The obvious reason is that it’s delicious. Buttery dough slathered with sauce and showered with cheese; yes please. Then literally any of your favorite foods on top. Steak, barbecue, chocolate—it doesn’t matter. It’s ok because it’s pizza. It has no bounds, no tact. It’s open-door policy to ingredients has caused a feeding free-for-all.
Pizza is too convenient. If I have a phone I can get one in 20 minutes. If I have a car I can get it in five. I don’t have to do any work to get pizza.
In fact, I just have to show up. If I go to a place, any place, if I just stick around long enough, the pizza will come. Home, work, church, school, party, practice, hospital, cul-de-sac, whatever.
There it is! Pizza is in my lunchbox. An alert for pizza in the conference room is in my inbox. I don’t want pizza with drinks right after work. Too bad son, pizza is cheap at happy hour. I get home after three pizza sessions and there’s nothing to eat in the fridge. Dare I look in the freezer, that gelid jukebox of choices where a pizza will forever magically appear?

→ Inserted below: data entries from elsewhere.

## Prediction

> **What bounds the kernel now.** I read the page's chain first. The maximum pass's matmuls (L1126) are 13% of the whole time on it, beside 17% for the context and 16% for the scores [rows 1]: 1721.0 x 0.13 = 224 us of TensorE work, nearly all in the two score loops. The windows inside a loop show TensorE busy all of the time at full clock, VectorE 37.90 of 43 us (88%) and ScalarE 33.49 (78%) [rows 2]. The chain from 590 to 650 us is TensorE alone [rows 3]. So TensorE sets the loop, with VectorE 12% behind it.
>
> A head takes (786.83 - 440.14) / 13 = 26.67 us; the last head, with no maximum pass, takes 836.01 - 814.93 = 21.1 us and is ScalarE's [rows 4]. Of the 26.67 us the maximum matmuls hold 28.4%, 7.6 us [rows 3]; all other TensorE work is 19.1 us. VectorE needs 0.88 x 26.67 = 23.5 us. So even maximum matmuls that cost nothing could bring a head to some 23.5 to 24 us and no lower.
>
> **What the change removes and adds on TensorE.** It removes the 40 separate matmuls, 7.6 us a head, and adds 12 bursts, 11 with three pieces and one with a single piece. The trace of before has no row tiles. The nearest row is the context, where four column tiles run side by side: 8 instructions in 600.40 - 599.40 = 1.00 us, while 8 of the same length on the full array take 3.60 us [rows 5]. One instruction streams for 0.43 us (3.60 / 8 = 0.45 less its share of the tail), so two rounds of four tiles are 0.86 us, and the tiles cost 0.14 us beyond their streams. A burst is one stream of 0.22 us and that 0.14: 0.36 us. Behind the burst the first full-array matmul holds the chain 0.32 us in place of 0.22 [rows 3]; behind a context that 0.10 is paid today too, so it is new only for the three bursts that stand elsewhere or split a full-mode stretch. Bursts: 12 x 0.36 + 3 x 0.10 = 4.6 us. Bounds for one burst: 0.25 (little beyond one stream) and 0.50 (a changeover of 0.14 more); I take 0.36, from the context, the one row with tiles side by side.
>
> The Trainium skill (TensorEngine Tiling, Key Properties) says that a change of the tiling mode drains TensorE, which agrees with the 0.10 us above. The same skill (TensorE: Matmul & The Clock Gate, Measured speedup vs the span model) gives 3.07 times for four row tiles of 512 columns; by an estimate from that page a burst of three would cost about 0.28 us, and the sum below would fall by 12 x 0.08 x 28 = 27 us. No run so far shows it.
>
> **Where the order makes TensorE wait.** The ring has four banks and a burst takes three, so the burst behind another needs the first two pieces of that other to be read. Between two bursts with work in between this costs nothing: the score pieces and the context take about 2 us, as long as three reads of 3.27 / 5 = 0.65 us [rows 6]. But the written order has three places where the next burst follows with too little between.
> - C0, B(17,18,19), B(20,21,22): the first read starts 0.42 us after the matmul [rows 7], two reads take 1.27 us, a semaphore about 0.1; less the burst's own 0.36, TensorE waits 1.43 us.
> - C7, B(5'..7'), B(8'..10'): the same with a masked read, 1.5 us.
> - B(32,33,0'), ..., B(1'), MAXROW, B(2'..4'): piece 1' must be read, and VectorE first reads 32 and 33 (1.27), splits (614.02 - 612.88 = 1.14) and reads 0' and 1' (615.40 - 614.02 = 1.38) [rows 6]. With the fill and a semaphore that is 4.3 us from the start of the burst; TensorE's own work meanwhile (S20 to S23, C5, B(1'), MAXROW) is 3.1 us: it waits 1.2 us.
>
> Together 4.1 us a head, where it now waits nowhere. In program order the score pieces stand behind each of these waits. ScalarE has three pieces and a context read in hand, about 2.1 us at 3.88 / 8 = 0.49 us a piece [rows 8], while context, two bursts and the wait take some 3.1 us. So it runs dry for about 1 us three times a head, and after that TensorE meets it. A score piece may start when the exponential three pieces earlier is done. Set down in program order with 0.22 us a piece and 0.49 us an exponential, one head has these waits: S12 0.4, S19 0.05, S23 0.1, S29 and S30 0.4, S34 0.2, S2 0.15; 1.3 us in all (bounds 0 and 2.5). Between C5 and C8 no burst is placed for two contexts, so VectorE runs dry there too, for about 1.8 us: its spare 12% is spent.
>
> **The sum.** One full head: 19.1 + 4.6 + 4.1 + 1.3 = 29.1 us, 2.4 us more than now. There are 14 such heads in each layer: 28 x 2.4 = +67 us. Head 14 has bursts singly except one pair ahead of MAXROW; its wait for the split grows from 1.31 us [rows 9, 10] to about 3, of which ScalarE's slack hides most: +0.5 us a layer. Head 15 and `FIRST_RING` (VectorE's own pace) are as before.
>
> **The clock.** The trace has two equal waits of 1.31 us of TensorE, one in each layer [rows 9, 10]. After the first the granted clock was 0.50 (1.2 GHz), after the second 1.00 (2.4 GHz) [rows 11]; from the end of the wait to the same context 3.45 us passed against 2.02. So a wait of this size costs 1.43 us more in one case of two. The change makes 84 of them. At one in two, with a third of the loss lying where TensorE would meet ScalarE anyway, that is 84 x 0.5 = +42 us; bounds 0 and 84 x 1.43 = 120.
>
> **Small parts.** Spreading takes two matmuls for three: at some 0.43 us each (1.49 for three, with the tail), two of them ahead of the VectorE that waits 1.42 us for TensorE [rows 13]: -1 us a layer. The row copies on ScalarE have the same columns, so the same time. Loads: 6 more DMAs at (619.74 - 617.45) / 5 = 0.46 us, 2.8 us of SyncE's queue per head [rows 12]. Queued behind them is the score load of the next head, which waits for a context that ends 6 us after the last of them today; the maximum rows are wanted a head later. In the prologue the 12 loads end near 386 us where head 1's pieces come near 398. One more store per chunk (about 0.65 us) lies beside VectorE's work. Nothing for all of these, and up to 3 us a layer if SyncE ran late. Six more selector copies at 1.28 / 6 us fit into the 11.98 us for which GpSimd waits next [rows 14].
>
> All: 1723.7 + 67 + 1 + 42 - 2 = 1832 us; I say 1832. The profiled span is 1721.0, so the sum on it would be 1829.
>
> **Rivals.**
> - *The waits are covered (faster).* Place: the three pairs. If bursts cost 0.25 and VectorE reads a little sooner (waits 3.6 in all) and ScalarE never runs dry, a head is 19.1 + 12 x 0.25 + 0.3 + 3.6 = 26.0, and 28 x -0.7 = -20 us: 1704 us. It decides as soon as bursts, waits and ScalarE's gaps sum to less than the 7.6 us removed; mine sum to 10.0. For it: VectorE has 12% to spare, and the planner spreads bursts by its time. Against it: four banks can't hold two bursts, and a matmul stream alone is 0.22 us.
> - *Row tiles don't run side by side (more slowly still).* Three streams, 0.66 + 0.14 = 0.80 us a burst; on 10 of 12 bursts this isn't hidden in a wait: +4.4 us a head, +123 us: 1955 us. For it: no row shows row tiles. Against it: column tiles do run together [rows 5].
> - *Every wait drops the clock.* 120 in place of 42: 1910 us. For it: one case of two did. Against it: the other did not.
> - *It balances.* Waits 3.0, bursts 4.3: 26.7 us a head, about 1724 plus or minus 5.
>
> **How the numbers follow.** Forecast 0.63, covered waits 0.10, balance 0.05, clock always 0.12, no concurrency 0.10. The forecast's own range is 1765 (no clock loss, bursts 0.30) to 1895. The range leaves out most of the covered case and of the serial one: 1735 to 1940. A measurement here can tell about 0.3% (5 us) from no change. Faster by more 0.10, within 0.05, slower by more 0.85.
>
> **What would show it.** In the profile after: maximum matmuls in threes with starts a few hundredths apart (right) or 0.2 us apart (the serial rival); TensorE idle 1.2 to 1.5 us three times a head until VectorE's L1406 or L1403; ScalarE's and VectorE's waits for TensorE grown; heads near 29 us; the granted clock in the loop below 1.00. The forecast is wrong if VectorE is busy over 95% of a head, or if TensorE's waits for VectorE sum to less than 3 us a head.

Seriously pizza, leave me the heck alone. Remember the girlfriend who always wanted to hang out? That’s pizza. You liked her and didn’t want to go too long without seeing her, but you were always like “Chill girl, I already met you for breakfast and lunch. I can’t do dinner, I just can’t.” And then you’d have dinner with her and think, “Girl, you are so awesome. I love you love you love you.” And then you got home cursing yourself, ruing the day you met, committed to saying “we need a break.” So you went to the pool the next day and she was already there, hot ‘n ready like Little Caesar. Are you still following this analogy? ‘Cuz I’m not.
The point is, this food (which is my favorite) is no longer special. It’s joined milk and bread along with other essentials, a food we can’t seem to live without. But I’m taking a break. Really I am, no pizza for like at least a week.